WHAT THIS TASK INVOLVES: The lines to copy are those in the listing below that contain the word "adds".

BEGIN DATA

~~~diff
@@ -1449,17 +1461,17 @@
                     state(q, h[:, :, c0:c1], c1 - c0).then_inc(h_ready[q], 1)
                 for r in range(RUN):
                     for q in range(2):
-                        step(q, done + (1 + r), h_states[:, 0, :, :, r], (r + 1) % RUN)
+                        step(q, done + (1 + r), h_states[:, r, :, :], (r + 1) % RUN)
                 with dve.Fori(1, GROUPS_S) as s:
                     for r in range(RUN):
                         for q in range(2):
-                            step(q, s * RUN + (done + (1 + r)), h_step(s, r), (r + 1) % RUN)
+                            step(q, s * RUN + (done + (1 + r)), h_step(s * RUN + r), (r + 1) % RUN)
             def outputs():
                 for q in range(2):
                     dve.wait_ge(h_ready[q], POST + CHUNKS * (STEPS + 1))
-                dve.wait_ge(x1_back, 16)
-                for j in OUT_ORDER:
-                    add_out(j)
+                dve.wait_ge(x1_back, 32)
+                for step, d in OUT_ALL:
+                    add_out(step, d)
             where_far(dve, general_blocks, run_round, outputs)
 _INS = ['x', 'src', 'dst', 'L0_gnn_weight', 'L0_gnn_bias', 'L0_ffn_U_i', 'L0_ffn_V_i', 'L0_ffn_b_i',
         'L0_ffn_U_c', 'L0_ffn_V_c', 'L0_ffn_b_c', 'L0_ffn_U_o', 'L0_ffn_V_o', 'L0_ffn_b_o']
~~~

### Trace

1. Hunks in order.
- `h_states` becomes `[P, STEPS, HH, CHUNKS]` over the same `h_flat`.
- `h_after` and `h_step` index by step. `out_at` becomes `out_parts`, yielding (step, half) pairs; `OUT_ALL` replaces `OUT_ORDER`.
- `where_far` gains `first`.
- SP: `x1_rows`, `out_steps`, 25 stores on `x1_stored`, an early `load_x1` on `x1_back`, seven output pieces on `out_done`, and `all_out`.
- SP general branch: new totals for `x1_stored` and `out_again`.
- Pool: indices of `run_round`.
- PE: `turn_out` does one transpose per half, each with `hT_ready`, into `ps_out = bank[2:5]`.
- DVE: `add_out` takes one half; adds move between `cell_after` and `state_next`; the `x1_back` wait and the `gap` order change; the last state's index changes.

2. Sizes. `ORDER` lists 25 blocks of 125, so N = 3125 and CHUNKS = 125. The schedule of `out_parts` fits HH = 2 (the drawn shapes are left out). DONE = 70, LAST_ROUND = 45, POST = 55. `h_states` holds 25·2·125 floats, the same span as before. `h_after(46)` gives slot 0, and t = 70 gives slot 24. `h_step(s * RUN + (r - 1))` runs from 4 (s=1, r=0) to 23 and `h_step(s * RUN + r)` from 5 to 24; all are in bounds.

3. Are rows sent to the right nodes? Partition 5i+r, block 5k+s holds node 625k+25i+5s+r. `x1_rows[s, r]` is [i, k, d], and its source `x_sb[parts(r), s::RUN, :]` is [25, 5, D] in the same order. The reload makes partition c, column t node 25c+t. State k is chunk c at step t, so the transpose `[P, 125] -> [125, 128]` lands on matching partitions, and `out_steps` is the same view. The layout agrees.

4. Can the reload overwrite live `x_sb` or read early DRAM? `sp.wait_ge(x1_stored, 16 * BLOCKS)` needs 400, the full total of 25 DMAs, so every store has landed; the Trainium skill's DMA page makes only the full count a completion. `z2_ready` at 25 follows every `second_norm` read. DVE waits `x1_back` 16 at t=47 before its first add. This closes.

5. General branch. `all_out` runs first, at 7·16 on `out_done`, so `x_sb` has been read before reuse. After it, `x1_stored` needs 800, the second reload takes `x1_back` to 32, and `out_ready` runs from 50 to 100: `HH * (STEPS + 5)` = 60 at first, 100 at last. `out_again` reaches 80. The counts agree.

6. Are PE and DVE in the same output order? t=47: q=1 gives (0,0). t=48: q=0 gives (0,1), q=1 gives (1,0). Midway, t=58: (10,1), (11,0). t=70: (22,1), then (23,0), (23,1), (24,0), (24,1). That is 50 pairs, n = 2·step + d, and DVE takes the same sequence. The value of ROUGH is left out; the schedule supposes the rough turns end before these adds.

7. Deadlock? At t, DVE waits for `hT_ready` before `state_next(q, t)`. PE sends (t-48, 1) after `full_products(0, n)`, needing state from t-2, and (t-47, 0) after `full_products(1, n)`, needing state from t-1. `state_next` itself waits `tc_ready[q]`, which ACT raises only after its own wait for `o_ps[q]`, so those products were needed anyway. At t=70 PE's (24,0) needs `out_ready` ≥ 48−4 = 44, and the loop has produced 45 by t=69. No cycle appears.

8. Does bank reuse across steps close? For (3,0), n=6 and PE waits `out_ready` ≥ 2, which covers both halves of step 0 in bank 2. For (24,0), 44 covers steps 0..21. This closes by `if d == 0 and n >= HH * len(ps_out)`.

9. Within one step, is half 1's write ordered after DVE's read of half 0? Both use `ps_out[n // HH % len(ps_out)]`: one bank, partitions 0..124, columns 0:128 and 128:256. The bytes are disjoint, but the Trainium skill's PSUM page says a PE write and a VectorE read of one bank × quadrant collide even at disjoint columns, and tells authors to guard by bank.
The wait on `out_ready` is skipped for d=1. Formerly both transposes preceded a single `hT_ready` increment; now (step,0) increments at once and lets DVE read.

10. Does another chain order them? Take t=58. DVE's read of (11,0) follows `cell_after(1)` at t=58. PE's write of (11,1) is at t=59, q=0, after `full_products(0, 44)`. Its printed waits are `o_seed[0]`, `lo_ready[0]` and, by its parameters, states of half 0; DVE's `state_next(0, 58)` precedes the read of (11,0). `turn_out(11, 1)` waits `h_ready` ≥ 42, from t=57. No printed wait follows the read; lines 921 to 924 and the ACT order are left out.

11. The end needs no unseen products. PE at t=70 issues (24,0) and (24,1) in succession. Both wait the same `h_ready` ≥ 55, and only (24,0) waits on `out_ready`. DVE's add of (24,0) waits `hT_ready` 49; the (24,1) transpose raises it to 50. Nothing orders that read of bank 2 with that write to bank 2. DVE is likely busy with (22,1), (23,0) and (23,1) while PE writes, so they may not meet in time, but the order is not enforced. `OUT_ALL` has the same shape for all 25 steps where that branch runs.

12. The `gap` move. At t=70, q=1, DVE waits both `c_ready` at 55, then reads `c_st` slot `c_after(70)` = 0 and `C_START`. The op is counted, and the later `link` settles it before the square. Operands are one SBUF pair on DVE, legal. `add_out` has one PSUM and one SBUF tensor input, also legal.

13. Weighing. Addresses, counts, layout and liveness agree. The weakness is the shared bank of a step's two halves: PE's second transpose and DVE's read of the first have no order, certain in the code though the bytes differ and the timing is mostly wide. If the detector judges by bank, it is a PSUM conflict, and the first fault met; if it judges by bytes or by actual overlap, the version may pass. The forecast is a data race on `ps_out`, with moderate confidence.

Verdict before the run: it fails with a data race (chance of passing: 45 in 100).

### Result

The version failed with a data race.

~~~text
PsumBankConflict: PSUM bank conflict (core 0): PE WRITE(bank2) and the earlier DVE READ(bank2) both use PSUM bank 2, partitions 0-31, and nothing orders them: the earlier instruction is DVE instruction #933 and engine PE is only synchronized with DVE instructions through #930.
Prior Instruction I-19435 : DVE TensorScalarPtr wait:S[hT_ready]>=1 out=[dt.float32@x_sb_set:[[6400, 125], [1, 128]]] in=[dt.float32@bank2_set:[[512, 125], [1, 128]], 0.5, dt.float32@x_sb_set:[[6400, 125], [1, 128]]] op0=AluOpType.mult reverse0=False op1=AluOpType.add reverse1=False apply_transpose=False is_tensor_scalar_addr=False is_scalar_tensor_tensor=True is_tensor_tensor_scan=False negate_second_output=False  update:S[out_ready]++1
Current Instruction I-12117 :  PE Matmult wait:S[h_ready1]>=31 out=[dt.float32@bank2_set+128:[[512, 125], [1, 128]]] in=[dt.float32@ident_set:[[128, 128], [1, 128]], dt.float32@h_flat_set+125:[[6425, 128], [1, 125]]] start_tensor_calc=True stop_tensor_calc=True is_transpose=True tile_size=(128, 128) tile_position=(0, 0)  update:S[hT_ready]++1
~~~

END DATA

ANSWER TO THIS EXERCISE:
- DVE: `add_out` takes one half; adds move between `cell_after` and `state_next`; the `x1_back` wait and the `gap` order change; the last state's index changes.
6. Are PE and DVE in the same output order? t=47: q=1 gives (0,0). t=48: q=0 gives (0,1), q=1 gives (1,0). Midway, t=58: (10,1), (11,0). t=70: (22,1), then (23,0), (23,1), (24,0), (24,1). That is 50 pairs, n = 2·step + d, and DVE takes the same sequence. The value of ROUGH is left out; the schedule supposes the rough turns end before these adds.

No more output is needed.